Ich begrüße, dass das Gespräch zwischen Bahnchef Grube und dem Regierenden Bürgermeister Wowereit zu einem Neuanfang im Verhältnis zwischen Deutscher Bahn und Berlin geführt hat. Nichtsdestotrotz muss jetzt verstärkt auch über die Ursachen der gegenwärtigen katastrophalen Verhältnisse im S-Bahn-Verkehr gesprochen werden. Diese erinnern die Berlinerinnen und Berliner gegenwärtig frappierend an die britischen Zustände nach der dortigen Bahnprivatisierung.

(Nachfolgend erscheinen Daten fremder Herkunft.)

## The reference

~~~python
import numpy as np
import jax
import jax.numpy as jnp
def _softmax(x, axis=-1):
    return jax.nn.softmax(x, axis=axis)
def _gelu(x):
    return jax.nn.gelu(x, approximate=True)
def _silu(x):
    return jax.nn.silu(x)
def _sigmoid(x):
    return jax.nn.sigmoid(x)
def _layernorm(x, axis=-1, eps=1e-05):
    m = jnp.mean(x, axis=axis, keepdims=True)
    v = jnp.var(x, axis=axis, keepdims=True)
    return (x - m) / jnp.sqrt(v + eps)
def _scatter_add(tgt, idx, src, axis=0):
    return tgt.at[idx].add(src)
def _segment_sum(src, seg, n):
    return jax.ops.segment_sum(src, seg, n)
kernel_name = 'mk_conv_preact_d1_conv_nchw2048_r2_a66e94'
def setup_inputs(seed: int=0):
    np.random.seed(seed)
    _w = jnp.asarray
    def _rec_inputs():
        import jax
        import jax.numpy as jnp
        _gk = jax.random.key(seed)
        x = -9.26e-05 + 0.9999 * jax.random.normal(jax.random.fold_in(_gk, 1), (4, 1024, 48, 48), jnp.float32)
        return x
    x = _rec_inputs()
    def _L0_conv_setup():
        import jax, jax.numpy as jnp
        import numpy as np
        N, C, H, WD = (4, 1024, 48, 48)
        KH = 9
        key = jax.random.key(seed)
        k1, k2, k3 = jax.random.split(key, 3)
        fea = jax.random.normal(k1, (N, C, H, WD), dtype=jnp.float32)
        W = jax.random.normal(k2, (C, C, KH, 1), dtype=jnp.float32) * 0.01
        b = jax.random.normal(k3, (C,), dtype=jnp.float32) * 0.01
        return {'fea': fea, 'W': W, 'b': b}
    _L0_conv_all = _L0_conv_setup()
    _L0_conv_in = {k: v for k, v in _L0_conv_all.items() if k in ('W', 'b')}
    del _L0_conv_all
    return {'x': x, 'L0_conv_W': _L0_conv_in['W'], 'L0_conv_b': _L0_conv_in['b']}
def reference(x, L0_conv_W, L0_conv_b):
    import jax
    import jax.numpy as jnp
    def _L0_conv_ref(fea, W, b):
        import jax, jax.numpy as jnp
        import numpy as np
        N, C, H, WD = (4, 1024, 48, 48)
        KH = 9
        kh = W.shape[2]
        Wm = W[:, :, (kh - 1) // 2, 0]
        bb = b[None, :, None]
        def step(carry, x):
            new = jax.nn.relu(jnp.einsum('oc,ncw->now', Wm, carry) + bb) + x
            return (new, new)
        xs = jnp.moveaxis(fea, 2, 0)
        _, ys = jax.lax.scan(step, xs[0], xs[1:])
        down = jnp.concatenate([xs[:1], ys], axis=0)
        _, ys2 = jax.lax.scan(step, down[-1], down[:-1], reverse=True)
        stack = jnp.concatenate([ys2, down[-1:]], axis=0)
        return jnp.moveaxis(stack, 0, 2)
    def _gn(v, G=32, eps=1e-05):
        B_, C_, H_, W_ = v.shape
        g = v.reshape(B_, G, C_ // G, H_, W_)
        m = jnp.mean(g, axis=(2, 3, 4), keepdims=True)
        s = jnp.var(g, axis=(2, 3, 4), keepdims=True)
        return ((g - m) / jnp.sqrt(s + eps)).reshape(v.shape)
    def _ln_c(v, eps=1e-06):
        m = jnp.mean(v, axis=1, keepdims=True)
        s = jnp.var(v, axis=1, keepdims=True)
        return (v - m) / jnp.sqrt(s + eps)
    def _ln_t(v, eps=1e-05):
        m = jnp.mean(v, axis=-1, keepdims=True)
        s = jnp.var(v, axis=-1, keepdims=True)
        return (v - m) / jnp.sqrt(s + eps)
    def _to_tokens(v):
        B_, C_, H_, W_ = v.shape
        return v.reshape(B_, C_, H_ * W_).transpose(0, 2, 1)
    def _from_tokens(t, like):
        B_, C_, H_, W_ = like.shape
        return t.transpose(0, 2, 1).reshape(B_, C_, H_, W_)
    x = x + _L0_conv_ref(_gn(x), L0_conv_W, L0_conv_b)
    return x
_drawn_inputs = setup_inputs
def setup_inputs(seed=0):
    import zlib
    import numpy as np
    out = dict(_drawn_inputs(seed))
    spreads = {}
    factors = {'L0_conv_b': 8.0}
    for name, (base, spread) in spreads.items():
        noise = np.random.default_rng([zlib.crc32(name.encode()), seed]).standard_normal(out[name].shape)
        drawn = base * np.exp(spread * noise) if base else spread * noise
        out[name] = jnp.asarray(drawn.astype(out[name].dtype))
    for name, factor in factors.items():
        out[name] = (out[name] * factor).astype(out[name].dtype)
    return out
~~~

Eigentümer der DB AG ist der Bund. Der hat das Unternehmen in den vergangenen Jahren vor allem als fiskalische Cash-Cow betrachtet, die es mit Blick auf mögliche Privatisierungserlöse galt börsenflott zu machen. Dahinter stand die eigentliche Verpflichtung des Eigentümers zunehmend zurück: nämlich dafür Sorge tragen, dass das öffentliche Unternehmen Bahn seinen öffentlichen Auftrag erfüllt. Der lautet aber nicht an erster Stelle die Erwirtschaftung börsentauglicher Renditen, sondern die kostengünstige und nachhaltige Erbringung von Verkehrsdienstleistungen im Sinne der Kunden.

Die Bundesregierung und insbesondere der Bundesverkehrsminister hat es verabsäumt, durch eine gezielte Steuerung die Erfüllung des öffentlichen Auftrags zum prioritären Unternehmensziel zu erheben. Daher ist die aktuelle Misere der Berliner S-Bahn auch nicht einfach nur durch inkompetente Manager verschuldet, sondern hat ihren Ursprung in der falschen strategischen Steuerung durch den Eigentümer. Das muss korrigiert werden.

Wir erwarten vom Bund den sofortigen Verzicht auf die Börsengangstrategie und die Entwicklung einer Eigentümerstrategie, die das Primat auf die gute Erfüllung der der Bahn übertragenen Verkehrsdienstleistungen legt. Diese Politik ist längst überfällig. Das Berliner Beispiel S-Bahn auf der einen und die Strategie des rot-roten Senats in Bezug auf öffentliche Unternehmen auf der anderen Seite zeigen, dass es keine Alternative zur guten politischen Steuerung öffentlicher Unternehmen gibt.